In 2009, the former Rudd Government made the ill-advised decision to allow temporary migrants to acquire Australian homes.
The subsequent surge in temporary migration, especially among international students (with China accounting for the largest proportion), has increased the demand for residential properties in Australia from overseas buyers:
Second, Australia’s housing market has become the primary conduit for laundering illicit funds due to the country’s anti-money laundering (AML) regulations being among the laxest in the world.
Australia agreed in 2003 to implement extensive ‘Tranche 2’ global anti-money laundering (AML) regulations pertaining to real estate gatekeepers, which including accountants, lawyers, and real estate agents.

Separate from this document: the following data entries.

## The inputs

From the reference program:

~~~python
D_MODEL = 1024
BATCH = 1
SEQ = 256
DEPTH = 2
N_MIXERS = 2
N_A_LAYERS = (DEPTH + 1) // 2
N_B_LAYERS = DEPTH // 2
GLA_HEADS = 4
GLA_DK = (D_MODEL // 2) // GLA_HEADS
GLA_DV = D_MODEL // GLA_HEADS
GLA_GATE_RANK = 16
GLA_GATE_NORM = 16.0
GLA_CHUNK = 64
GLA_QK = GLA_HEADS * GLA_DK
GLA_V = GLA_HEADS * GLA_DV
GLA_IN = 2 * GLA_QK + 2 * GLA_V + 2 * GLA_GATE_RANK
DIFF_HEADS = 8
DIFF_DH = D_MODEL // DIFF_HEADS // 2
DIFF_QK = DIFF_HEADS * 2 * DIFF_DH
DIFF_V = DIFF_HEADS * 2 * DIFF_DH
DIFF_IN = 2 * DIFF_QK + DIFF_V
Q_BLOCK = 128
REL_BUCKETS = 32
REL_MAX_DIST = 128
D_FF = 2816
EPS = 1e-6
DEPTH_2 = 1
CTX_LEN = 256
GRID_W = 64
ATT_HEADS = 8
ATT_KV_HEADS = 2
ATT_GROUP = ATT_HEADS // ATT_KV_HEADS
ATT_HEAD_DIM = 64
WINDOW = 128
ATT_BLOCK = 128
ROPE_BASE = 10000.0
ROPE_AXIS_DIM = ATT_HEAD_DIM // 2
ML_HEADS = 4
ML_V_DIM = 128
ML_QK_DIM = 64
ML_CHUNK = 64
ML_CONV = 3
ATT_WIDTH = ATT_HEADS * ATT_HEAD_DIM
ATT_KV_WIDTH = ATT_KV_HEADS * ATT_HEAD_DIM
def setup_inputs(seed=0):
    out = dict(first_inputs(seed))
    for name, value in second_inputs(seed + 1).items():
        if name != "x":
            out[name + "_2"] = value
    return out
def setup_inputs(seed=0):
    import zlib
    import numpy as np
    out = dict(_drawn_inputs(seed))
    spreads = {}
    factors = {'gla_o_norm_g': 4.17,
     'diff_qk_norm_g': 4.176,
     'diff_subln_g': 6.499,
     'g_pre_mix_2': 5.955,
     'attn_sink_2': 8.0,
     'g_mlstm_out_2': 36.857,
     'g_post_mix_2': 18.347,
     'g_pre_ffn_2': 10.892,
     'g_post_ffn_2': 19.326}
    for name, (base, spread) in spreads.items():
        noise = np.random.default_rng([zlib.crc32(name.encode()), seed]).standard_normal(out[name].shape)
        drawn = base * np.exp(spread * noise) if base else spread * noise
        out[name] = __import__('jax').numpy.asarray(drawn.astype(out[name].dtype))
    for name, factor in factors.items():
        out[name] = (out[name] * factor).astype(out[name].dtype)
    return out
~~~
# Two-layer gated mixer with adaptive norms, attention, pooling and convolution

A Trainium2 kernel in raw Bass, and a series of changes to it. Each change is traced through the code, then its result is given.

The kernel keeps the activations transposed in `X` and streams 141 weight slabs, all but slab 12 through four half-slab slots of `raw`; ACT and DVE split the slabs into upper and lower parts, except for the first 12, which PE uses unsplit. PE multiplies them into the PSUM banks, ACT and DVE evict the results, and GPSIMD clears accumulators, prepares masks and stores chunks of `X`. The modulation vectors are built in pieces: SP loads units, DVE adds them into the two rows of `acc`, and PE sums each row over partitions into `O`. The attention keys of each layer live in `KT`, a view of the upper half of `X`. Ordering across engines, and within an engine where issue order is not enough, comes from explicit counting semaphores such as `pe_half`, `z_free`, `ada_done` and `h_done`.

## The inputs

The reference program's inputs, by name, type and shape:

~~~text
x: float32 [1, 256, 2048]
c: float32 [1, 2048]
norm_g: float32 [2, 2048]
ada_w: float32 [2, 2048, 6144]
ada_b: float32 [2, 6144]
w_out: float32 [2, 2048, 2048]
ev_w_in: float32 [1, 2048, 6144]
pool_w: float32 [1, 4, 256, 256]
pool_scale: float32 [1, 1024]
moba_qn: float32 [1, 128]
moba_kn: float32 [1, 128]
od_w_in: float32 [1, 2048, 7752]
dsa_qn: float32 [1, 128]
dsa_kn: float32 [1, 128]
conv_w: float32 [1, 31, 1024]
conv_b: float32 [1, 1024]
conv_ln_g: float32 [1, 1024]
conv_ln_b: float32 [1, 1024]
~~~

However, the federal government has repeatedly delayed the implementation of these rules in response to significant opposition from the very industries that would be impacted by them.
The Financial Action Taskforce (FATF), the global AML regulator headquartered in Paris, issued a warning in 2015 that substantial amounts of money were being laundered through residential homes in Australia, especially from China.
But the FATF’s request that Australia adopt Tranche 2 AML regulations in order to subject real estate gatekeepers to regulatory oversight was ignored.
Prior to the onset of the COVID-19 pandemic, FATF issued a second warning that substantial amounts of money were “suspected to be laundered out of China into the Australian real estate market”.
The Australian Transaction Reports and Analysis Centre (AUSTRAC) also warned the government that “laundering of illicit funds through real estate is an established money laundering method in Australia”.
Over the past two decades, billions of dollars are believed to have been laundered through Australian residences, predominantly by Chinese nationals.
Furthermore, the ‘golden ticket’ visa, an initiative launched by former Labor Treasurer Chris Bowen in 2012 has contributed to the facilitation of money laundering.
China comprises around 90% of successful ‘golden ticket’ visa applicants. A minimum investment of $5 million is required for the Significant Investor Visa program, which has been approved for more than 20,000 Chinese nationals.
These ‘golden ticket’ visas confer permanent residency in Australia automatically. And unlike other visa categories, they do not require English language proficiency.
For years, anti-corruption advocates have called for the abolition of these visas, asserting that they are used by corrupt officials to launder funds and enter Australia.
The abolition of the ‘golden ticket’ visa program has also been advocated by Australia’s Productivity Commission, which has identified the visa as a conduit for laundering ‘dirty money’ into the country.
Similar ‘golden ticket’ visa programs have already been discontinued in other developed nations. This, coupled with Australia’s lax AML regulations, has rendered Australia’s homes an attractive target for money laundering.
The time has come to plug the loopholes:
Like Groundhog Day, the Albanese Government is currently engaged in another round of industry consultation regarding the Tranche 2 AML laws.
The potential application of these regulations could subject over one hundred thousand real estate gatekeepers to AML scrutiny. This has incited further opposition from the impacted industries.
Similar stakeholder consultations were thwarted by these vested interests in 2008, 2010, 2012, 2014, and 2017.
Thus, there is apprehension that if they are successful once more, the implementation of the global AML regulations that Australia agreed to establish in 2003 would be put on hold indefinitely.
It is imperative that the Albanese Government end the twenty-year cycle of obstruction and enforce the Tranche 2 AML regulations once and for all.
Additionally, the government should implement the Productivity Commission’s recommendation to discontinue the ‘golden ticket’ visa program and prohibit the purchase of established Australian homes by temporary migrants.
Otherwise, foreign buyers will continue to outbid Australian citizens and permanent residents for housing, and the country’s housing market will continue to attract and conceal illicit funds from offshore.